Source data
##########
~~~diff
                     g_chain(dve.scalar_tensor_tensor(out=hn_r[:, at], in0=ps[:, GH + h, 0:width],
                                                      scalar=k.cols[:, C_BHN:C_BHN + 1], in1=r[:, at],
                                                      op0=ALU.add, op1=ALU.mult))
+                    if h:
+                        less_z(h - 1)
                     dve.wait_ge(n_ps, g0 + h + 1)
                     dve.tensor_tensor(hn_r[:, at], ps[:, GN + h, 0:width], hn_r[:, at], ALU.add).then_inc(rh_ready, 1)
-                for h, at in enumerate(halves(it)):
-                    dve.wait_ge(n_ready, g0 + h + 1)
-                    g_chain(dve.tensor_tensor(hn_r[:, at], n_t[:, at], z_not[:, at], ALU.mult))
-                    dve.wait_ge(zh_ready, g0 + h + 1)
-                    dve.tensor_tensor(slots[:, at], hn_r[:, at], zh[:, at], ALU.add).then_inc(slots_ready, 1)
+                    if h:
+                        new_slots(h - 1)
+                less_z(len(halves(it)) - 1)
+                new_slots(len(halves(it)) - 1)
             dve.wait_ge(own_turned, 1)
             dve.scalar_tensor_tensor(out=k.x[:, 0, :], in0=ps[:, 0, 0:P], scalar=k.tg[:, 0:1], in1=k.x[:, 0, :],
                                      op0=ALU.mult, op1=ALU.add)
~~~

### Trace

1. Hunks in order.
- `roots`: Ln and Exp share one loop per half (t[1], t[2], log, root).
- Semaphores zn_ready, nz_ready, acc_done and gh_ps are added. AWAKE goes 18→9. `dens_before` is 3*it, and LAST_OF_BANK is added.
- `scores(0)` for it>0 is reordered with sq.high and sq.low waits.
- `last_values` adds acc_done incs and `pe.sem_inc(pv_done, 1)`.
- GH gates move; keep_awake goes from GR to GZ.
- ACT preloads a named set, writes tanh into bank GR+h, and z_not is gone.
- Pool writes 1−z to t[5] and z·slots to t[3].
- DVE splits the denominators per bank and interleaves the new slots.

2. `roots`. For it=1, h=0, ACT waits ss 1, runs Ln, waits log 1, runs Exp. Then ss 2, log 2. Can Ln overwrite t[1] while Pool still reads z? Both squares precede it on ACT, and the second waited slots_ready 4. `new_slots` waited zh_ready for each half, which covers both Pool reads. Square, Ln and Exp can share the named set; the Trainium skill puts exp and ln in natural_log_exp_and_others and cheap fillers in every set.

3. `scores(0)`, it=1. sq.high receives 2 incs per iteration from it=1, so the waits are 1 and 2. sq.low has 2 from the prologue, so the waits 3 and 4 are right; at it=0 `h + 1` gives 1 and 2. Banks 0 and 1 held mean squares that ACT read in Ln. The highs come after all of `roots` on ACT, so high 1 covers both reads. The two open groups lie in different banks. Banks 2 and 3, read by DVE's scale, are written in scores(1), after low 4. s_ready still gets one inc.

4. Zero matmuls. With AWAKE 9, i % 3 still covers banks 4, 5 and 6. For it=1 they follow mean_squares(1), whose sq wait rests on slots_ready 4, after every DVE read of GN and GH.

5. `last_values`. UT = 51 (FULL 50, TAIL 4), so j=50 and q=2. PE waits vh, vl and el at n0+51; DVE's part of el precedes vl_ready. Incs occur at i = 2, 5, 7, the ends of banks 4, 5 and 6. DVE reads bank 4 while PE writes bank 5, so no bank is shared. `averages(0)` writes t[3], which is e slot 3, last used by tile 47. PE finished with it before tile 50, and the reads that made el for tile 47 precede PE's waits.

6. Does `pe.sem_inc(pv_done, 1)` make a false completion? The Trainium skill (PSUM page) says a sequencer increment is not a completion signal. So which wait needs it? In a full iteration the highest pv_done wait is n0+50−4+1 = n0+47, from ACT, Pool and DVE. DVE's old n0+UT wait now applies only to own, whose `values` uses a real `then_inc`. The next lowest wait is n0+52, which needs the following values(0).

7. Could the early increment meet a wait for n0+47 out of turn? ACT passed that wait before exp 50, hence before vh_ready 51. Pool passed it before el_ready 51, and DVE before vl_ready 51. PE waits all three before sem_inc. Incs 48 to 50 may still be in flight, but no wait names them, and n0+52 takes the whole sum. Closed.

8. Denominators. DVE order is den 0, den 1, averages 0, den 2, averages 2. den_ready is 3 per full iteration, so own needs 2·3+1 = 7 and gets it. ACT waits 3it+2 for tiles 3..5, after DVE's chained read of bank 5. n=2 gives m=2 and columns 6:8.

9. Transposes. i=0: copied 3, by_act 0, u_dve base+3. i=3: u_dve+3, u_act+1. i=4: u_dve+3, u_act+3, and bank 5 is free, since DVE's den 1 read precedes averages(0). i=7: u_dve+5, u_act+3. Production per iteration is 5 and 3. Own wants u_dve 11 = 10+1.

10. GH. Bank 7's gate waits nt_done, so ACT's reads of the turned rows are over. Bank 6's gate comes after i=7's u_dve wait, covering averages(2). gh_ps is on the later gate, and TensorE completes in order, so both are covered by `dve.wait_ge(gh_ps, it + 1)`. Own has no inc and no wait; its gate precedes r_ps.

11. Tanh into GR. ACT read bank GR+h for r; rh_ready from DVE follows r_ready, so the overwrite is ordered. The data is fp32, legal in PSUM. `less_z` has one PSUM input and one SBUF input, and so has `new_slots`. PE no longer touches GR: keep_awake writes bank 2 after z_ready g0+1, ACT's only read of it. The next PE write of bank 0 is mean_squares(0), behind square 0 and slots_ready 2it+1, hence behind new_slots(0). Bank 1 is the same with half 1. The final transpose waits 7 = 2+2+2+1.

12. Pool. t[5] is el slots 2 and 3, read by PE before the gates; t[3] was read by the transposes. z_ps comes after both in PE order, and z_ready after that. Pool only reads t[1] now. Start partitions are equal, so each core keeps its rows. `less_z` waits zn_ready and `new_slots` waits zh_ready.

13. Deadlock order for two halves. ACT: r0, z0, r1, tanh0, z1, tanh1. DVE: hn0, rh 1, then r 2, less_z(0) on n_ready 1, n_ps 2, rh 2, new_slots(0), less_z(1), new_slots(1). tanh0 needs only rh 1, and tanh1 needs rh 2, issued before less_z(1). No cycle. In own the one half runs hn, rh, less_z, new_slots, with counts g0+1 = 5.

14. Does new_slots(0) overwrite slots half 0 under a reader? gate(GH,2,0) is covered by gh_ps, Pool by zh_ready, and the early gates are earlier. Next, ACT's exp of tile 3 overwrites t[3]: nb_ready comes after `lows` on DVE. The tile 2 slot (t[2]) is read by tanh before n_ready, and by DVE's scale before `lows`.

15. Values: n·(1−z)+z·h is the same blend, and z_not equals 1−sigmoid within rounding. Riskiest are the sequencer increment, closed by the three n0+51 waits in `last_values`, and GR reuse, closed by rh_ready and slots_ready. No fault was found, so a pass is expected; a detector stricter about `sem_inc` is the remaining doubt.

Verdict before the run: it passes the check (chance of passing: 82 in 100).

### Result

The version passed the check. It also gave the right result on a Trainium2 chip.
##########
*ACTIVITY:* Copy each line of the data above that holds "right".

*EXERCISE SOLUTION:*
3. `scores(0)`, it=1. sq.high receives 2 incs per iteration from it=1, so the waits are 1 and 2. sq.low has 2 from the prologue, so the waits 3 and 4 are right; at it=0 `h + 1` gives 1 and 2. Banks 0 and 1 held mean squares that ACT read in Ln. The highs come after all of `roots` on ACT, so high 1 covers both reads. The two open groups lie in different banks. Banks 2 and 3, read by DVE's scale, are written in scores(1), after low 4. s_ready still gets one inc.
The version passed the check. It also gave the right result on a Trainium2 chip.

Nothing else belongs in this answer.